Play with sizeof to get the size of the integer, in order to avoid a huge if...else statement
EDIT:
Let us see
if (number>0) {
// Well, whe have the first and only digit
} else if (number>10) {
int first_digit = number/10;
int second_digit = number % 10;
} else if (number>100) {
int first_digit = number/100;
int second_digit = (number % 100)/10;
int third_digit = (number % 100) % 10;
} ...
and so on, I suppose
// u_i is the user input, My homework asked me to extract a long long, however, this should also be effective for a long.
int digits = 0;
long long d_base = 1;
int d_arr[20];
while (u_i / d_base > 0)
{
d_arr[digits] = (u_i - u_i / (d_base * 10) * (d_base * 10)) / d_base;
u_i -= d_arr[digits] * d_base;
d_base *= 10;
digits++;
}
EDIT: the extracted individual digit now lives in the int array d_arr. I'm not good at C, so I think the array declaration can be optimized.

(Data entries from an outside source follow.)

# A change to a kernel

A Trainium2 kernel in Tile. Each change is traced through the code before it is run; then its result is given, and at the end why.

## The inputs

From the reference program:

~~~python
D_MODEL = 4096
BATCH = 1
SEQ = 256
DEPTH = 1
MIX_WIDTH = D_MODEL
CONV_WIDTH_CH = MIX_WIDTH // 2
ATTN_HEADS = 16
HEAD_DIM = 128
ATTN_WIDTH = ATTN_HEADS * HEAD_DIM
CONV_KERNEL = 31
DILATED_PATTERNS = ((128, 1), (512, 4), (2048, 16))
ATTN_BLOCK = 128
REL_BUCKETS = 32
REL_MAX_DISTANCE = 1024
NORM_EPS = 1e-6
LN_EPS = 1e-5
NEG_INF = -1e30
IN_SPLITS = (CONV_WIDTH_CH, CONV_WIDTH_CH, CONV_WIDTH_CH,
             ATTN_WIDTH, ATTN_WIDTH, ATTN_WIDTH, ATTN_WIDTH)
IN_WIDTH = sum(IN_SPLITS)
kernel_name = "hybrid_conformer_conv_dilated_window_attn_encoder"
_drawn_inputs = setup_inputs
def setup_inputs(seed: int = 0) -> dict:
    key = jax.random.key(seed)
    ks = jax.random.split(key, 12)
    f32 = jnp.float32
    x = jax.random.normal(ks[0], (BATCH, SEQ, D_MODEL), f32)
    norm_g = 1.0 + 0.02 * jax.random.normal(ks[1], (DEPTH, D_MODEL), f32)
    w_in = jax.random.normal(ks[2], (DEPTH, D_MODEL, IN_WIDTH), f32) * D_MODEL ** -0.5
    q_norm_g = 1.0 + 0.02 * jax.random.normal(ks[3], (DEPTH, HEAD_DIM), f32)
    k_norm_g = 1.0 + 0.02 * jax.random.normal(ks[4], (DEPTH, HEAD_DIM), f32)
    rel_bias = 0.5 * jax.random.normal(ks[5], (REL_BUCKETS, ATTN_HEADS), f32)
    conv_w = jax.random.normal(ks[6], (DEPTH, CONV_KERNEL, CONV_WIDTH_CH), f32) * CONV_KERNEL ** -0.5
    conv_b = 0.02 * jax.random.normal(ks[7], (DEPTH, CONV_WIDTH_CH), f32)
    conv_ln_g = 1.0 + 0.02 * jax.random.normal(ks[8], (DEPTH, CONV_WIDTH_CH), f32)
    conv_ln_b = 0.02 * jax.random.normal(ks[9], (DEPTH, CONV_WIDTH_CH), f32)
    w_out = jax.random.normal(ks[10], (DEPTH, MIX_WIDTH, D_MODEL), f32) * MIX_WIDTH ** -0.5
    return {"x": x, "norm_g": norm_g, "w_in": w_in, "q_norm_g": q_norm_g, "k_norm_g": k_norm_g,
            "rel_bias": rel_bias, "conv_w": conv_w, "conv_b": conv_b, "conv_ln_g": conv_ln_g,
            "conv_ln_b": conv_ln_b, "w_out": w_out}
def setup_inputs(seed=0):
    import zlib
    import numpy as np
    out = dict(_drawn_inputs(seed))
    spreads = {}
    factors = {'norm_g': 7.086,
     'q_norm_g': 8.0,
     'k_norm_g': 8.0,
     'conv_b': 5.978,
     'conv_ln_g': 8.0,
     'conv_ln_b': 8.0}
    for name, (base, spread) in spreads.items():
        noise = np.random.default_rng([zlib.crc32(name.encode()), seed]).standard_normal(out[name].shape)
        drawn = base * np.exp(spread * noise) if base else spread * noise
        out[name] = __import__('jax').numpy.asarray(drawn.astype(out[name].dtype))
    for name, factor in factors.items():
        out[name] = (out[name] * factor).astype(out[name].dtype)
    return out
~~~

Here's a working example in plain C :
#include <stdio.h>
unsigned long alePow (unsigned long int x, unsigned long int y);
int main( int argc, const char* argv[] )
{
int enter_num, temp_num, sum = 0;
int divisor, digit, count = 0;
printf("Please enter number\n");
scanf("%d", &enter_num);
temp_num = enter_num;
// Counting the number of digits in the entered integer
while (temp_num != 0)
{
temp_num = temp_num/10;
count++;
}
temp_num = enter_num;
// Extracting the digits
printf("Individual digits in the entered number are ");
do
{
divisor = (int)(alePow(10.0, --count));
digit = temp_num / divisor;
temp_num = temp_num % divisor;
printf(" %d",digit);
sum = sum + digit;
}
while(count != 0);
printf("\nSum of the digits is = %d\n",sum);
return 0;
}
unsigned long alePow(unsigned long int x, unsigned long int y) {
if (x==0) { return 0; }
if (y==0||x==1) { return 1; }
if (y==1) { return x; }
return alePow(x*x, y/2) * ((y%2==0) ? 1 : x);
}
I would suggest loop-unrolling.
int a=-1, b=-1, c=-1, d=-1, e=1, f=-1, g=-1, h=-1, i=-1; // for holding 9 digits
int count = 0; //for number of digits in the given number
if(number>0) {
i=number%10;
number/=10;
count++;
}
if(number>0) {
h=number%10;
number/=10;
count++;
}
if(number>0) {
g=number%10;
number/=10;
count++;
}
....
....
/* All the way down to the storing variable a */
Now, you know the number of digits (variable count) and they are stored in which of the variables. Now you have all digits and you can check their "decreasing", "increasing" etc with lots of if's !
I can't really think of a better soltion given all your conditions.